PROMPT - Every entry should be transcribed word for word, so that nothing is missing.

DATA EXTRACT -
________________________________________

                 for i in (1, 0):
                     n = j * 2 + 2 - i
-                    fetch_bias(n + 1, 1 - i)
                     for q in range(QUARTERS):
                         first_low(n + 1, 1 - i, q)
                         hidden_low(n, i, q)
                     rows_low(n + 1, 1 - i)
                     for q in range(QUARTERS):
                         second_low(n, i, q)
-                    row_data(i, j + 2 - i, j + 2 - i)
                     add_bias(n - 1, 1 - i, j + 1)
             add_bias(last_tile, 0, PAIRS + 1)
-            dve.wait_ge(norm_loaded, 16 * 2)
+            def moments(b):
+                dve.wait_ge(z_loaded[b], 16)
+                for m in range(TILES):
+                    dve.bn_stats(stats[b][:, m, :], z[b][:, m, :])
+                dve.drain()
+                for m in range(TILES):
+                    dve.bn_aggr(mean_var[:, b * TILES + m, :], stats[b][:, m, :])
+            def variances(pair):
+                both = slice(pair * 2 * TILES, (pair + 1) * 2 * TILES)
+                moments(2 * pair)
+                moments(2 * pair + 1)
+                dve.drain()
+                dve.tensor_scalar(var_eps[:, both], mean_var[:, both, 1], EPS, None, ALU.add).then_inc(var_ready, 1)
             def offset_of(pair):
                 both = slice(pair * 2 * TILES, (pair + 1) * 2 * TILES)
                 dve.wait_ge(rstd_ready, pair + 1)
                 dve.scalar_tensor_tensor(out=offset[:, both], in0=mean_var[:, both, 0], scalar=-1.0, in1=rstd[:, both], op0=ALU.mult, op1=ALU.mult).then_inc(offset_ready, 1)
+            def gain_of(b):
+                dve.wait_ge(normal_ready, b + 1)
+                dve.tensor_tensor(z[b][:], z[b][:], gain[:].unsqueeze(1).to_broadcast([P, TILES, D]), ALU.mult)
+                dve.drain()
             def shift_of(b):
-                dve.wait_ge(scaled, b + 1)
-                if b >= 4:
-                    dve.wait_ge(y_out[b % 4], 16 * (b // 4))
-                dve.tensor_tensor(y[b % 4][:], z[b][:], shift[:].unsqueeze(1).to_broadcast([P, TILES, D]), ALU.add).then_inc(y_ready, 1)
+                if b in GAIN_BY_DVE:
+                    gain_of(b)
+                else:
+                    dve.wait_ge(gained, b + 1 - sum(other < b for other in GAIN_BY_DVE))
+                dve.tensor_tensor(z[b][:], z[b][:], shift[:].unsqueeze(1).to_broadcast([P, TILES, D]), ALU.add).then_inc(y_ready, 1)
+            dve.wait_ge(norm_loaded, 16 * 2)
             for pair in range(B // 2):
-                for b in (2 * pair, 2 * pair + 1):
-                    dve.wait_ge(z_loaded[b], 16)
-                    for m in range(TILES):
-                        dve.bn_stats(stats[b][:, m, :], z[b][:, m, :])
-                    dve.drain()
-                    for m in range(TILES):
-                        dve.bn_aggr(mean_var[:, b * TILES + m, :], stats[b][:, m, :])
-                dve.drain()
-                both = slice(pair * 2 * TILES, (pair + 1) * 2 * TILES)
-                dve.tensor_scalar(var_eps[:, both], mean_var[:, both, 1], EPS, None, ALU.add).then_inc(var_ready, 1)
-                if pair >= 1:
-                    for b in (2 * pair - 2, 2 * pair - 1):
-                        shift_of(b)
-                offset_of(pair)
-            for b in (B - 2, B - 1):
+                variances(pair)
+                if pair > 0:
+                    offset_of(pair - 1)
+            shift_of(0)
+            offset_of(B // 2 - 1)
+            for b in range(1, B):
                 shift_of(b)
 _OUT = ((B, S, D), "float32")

________________________________________

RESULT BELOW -
                 for i in (1, 0):
                     n = j * 2 + 2 - i
-                    fetch_bias(n + 1, 1 - i)
                     for q in range(QUARTERS):
                         first_low(n + 1, 1 - i, q)
                         hidden_low(n, i, q)
                     rows_low(n + 1, 1 - i)
                     for q in range(QUARTERS):
                         second_low(n, i, q)
-                    row_data(i, j + 2 - i, j + 2 - i)
                     add_bias(n - 1, 1 - i, j + 1)
             add_bias(last_tile, 0, PAIRS + 1)
-            dve.wait_ge(norm_loaded, 16 * 2)
+            def moments(b):
+                dve.wait_ge(z_loaded[b], 16)
+                for m in range(TILES):
+                    dve.bn_stats(stats[b][:, m, :], z[b][:, m, :])
+                dve.drain()
+                for m in range(TILES):
+                    dve.bn_aggr(mean_var[:, b * TILES + m, :], stats[b][:, m, :])
+            def variances(pair):
+                both = slice(pair * 2 * TILES, (pair + 1) * 2 * TILES)
+                moments(2 * pair)
+                moments(2 * pair + 1)
+                dve.drain()
+                dve.tensor_scalar(var_eps[:, both], mean_var[:, both, 1], EPS, None, ALU.add).then_inc(var_ready, 1)
             def offset_of(pair):
                 both = slice(pair * 2 * TILES, (pair + 1) * 2 * TILES)
                 dve.wait_ge(rstd_ready, pair + 1)
                 dve.scalar_tensor_tensor(out=offset[:, both], in0=mean_var[:, both, 0], scalar=-1.0, in1=rstd[:, both], op0=ALU.mult, op1=ALU.mult).then_inc(offset_ready, 1)
+            def gain_of(b):
+                dve.wait_ge(normal_ready, b + 1)
+                dve.tensor_tensor(z[b][:], z[b][:], gain[:].unsqueeze(1).to_broadcast([P, TILES, D]), ALU.mult)
+                dve.drain()
             def shift_of(b):
-                dve.wait_ge(scaled, b + 1)
-                if b >= 4:
-                    dve.wait_ge(y_out[b % 4], 16 * (b // 4))
-                dve.tensor_tensor(y[b % 4][:], z[b][:], shift[:].unsqueeze(1).to_broadcast([P, TILES, D]), ALU.add).then_inc(y_ready, 1)
+                if b in GAIN_BY_DVE:
+                    gain_of(b)
+                else:
+                    dve.wait_ge(gained, b + 1 - sum(other < b for other in GAIN_BY_DVE))
+                dve.tensor_tensor(z[b][:], z[b][:], shift[:].unsqueeze(1).to_broadcast([P, TILES, D]), ALU.add).then_inc(y_ready, 1)
+            dve.wait_ge(norm_loaded, 16 * 2)
             for pair in range(B // 2):
-                for b in (2 * pair, 2 * pair + 1):
-                    dve.wait_ge(z_loaded[b], 16)
-                    for m in range(TILES):
-                        dve.bn_stats(stats[b][:, m, :], z[b][:, m, :])
-                    dve.drain()
-                    for m in range(TILES):
-                        dve.bn_aggr(mean_var[:, b * TILES + m, :], stats[b][:, m, :])
-                dve.drain()
-                both = slice(pair * 2 * TILES, (pair + 1) * 2 * TILES)
-                dve.tensor_scalar(var_eps[:, both], mean_var[:, both, 1], EPS, None, ALU.add).then_inc(var_ready, 1)
-                if pair >= 1:
-                    for b in (2 * pair - 2, 2 * pair - 1):
-                        shift_of(b)
-                offset_of(pair)
-            for b in (B - 2, B - 1):
+                variances(pair)
+                if pair > 0:
+                    offset_of(pair - 1)
+            shift_of(0)
+            offset_of(B // 2 - 1)
+            for b in range(1, B):
                 shift_of(b)
 _OUT = ((B, S, D), "float32")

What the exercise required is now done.